I’ve wanted to replace my visual blog ever since Google removed a great new technology last year. I had a feeling I could use Tableau to make an image and blog viewer that was dynamic and fully functional, but I wasn’t quite sure how to do it. Well, I revisited the concept and accomplished the task, thanks to a little mysterious Tableau magic and the web page object.
Conceptual Design of the Blog Viewer
I wanted the blog viewer to have a two features. First, I wanted to be able to quickly scroll through a list of my articles and get a dynamic updated picture-based snapshot (i.e., a jpg file) of what was included in each selected article. These snapshots are simply the short descriptions (excerpts) I have written for the articles. Figure 1 shows the excerpt for article 166 – the conclusion article. I wasn’t sure how to dynamically load pictures into a dashboard, so that was one problem I had to overcome. I didn’t want to use a dashboard picture object because I needed it to be dynamic, not a static image.

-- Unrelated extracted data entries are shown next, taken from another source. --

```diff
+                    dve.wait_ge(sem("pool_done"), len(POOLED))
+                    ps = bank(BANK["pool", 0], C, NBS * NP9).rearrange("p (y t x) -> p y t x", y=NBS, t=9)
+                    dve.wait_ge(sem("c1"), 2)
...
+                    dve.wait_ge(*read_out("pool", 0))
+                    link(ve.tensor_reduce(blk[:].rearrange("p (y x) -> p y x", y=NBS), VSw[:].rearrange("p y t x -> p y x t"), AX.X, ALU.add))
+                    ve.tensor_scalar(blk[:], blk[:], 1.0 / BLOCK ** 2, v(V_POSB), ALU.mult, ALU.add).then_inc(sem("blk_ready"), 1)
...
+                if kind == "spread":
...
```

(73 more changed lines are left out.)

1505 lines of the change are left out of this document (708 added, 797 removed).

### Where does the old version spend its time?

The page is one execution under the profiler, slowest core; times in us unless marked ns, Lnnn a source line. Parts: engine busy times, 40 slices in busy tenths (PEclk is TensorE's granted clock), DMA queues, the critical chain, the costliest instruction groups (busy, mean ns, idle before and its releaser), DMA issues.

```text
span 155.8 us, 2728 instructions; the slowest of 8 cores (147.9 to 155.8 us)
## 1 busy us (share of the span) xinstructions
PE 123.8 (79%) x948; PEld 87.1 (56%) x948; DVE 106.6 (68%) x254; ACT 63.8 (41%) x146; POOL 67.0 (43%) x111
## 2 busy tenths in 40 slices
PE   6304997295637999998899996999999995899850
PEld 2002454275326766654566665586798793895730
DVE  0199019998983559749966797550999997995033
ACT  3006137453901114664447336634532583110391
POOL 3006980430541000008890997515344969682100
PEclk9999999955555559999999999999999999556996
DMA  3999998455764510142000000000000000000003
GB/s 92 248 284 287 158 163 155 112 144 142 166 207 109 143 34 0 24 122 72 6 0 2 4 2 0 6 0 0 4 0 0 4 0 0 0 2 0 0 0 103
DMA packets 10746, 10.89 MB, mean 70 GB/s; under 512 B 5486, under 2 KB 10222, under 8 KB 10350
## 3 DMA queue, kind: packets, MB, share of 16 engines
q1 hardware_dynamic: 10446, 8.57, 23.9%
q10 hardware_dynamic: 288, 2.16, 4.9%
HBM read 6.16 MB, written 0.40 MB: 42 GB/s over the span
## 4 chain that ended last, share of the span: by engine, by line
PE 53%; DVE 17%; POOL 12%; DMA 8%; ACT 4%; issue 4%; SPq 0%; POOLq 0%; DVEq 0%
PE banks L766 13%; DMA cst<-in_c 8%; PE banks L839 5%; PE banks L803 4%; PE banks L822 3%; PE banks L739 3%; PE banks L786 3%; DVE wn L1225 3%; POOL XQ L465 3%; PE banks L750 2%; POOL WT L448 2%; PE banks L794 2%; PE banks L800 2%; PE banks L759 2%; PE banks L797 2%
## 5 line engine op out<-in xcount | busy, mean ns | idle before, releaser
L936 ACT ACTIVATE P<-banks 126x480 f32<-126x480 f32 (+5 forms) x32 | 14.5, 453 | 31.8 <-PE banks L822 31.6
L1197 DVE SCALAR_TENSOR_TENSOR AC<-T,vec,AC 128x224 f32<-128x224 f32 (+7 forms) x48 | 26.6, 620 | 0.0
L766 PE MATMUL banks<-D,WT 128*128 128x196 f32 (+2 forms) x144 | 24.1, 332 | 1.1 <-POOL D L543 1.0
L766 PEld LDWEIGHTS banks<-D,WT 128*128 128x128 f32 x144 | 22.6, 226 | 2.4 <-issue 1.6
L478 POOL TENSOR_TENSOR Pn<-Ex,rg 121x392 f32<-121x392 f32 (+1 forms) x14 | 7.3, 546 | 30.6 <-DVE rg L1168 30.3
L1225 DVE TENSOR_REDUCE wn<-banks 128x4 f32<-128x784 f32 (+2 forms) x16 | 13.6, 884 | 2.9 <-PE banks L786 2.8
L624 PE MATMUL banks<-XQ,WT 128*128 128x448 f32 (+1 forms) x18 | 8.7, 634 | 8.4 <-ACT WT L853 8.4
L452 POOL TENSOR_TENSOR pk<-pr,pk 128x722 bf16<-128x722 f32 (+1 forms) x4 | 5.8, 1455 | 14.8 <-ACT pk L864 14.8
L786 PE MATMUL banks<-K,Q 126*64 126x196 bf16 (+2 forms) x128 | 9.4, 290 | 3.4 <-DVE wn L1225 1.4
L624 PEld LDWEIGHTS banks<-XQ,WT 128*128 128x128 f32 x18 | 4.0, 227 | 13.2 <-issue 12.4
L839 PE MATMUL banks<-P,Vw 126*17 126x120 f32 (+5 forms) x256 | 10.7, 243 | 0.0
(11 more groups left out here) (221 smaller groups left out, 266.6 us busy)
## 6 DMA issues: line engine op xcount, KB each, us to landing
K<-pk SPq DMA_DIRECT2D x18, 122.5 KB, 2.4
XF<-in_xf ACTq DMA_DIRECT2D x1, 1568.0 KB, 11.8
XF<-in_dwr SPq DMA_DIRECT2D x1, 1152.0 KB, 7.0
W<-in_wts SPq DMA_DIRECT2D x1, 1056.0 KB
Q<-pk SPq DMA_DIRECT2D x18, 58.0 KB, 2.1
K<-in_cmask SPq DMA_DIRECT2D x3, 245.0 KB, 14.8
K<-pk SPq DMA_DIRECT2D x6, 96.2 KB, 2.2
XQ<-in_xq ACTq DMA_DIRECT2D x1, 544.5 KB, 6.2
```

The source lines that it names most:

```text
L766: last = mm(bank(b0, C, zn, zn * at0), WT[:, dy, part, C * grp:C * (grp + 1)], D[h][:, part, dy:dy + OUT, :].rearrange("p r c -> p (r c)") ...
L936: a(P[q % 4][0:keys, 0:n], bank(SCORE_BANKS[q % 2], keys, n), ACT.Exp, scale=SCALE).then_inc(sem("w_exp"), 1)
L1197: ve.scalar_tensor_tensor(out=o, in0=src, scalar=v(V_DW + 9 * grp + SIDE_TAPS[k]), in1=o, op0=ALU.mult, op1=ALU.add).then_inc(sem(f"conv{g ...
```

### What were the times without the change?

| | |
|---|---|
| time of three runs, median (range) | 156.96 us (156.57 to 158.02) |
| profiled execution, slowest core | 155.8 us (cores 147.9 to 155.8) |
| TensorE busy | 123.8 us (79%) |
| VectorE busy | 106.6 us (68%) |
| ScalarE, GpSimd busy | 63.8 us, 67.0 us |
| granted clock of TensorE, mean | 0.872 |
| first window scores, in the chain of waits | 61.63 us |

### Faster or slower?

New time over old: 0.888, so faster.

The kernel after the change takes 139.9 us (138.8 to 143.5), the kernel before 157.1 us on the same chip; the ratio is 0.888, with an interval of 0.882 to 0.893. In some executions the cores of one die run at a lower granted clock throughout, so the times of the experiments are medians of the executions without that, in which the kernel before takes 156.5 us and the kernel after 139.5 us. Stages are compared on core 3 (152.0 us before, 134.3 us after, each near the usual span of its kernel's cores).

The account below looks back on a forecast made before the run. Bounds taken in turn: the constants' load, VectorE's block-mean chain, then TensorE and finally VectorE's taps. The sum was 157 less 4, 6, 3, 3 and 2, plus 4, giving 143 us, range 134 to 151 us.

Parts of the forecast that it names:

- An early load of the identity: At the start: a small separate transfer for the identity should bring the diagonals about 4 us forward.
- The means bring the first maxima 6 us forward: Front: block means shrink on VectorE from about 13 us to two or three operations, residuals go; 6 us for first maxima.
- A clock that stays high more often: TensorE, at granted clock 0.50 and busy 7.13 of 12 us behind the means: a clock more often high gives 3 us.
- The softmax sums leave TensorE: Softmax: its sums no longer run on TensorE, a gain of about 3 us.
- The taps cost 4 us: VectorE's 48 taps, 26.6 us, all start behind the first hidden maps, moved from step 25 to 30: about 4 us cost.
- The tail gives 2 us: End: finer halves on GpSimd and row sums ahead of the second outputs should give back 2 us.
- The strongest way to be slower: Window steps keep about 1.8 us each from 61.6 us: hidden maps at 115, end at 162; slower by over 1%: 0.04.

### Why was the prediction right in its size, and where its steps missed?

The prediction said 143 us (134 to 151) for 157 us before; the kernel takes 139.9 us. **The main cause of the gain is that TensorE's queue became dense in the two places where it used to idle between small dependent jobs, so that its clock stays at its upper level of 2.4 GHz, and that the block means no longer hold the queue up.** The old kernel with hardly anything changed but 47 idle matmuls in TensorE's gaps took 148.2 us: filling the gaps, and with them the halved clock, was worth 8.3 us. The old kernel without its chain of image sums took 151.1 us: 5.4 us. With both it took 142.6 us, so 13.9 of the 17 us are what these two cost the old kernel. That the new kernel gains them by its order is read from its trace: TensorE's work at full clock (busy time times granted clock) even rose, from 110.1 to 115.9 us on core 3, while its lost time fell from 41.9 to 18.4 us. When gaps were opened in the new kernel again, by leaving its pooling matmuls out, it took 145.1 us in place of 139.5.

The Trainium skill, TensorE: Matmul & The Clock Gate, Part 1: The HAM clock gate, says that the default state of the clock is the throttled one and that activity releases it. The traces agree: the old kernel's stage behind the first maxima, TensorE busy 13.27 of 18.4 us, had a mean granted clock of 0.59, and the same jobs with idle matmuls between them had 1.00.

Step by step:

Secondly, I wanted to be able to directly launch the articles and have the articles load in the same window that displayed the excerpts. I wasn’t sure that I could accomplish that either.
I didn’t want to dynamically load pictures using a filter selection, like Shawn Wallwork demonstrates in this multi-step procedure. I wanted to find a much simpler method that didn’t require such an involved set-up. After a lot of research, I essentially drew a blank. Like so many times in my Tableau past, I knew it was time to experiment.
A few minutes into my experiment, I stumbled onto something new to me that involved using a web page object in a dashboard. I quickly sensed that a little Tableau magic had just happened, so I decided to write this article to remember what I did. The solution is shown in the video below.
The Video Showing the Image and Blog Viewer
Explanation of the Tableau Magic
The magic that happened in the trial and error process involved two things. First, when I dragged the web page object onto the dashboard, a dialog box asks for a URL. I normally think of URL’s as being links to web pages (i.e., *.html references). So as an experiment, instead of typing a URL, I simply typed the name of the dashboard action I had created for viewing the article images (i.e., the action is named “Post_Image”). Tableau hesitated for a moment, spun the wheels, and then much to my surprise, the image appeared! The term “Post_Image” is not a web URL – it is the name of a Tableau dashboard action I created. Somehow Tableau “figured-out” what I wanted to do with this action!
The magic that Tableau performed was that it understood that the dashboard action indirectly lead to a valid URL, which is not a *.html file, but rather is a *.jpg file. The indirect connection accomplished what I wanted to do (show the images dynamically) by using the name of the action. I didn’t expect this to work. I hadn’t seen anyone demonstrate this technique before. My trial and error testing method worked for me in this case. I hoped it would work, but I had no expectation that it would, so it was a nice surprise when it did.
Secondly, I was even more impressed when I clicked the “launch the article” hyperlink and Tableau sent the entire content of the blog article into that same web page object. Why did this surprise me? It did so because I had made no connection between that action of launching the article and that web page object!
How and why Tableau decided to place that content in that web page object is still a mystery to me. Without the web object in the dashboard, Tableau would normally launch a new browser window for that content. What this means is that I still have some learning to do to fully understand the behavior of Tableau web page objects. However, the results I achieved are exactly what I hoped for as shown in Figure 2 (the excerpt) and Figure 3 (the article)! My single web page object displays a dynamic set of pictures and web pages, which is why I titled this article “A dynamic image and web page viewer”.
Potential Applications and Final Thoughts
This approach can be used for so many things that I’m excited to try some of my ideas. For example, you can use this to dynamically view pictures or photos to tell a story.
This article was originally written several months before publication. Therefore, the content on my blog is now a bit out of order, chronologically speaking. Since I completed the experimental testing shown in this article, I used the techniques to write a couple of articles I have already published. Here are the links to those articles:
Article 1: A Tableau-Based Photo Viewer
I am trying to clear-out my backlog of blog articles that I have written and and never published. There are still a lot more of these for me to finish!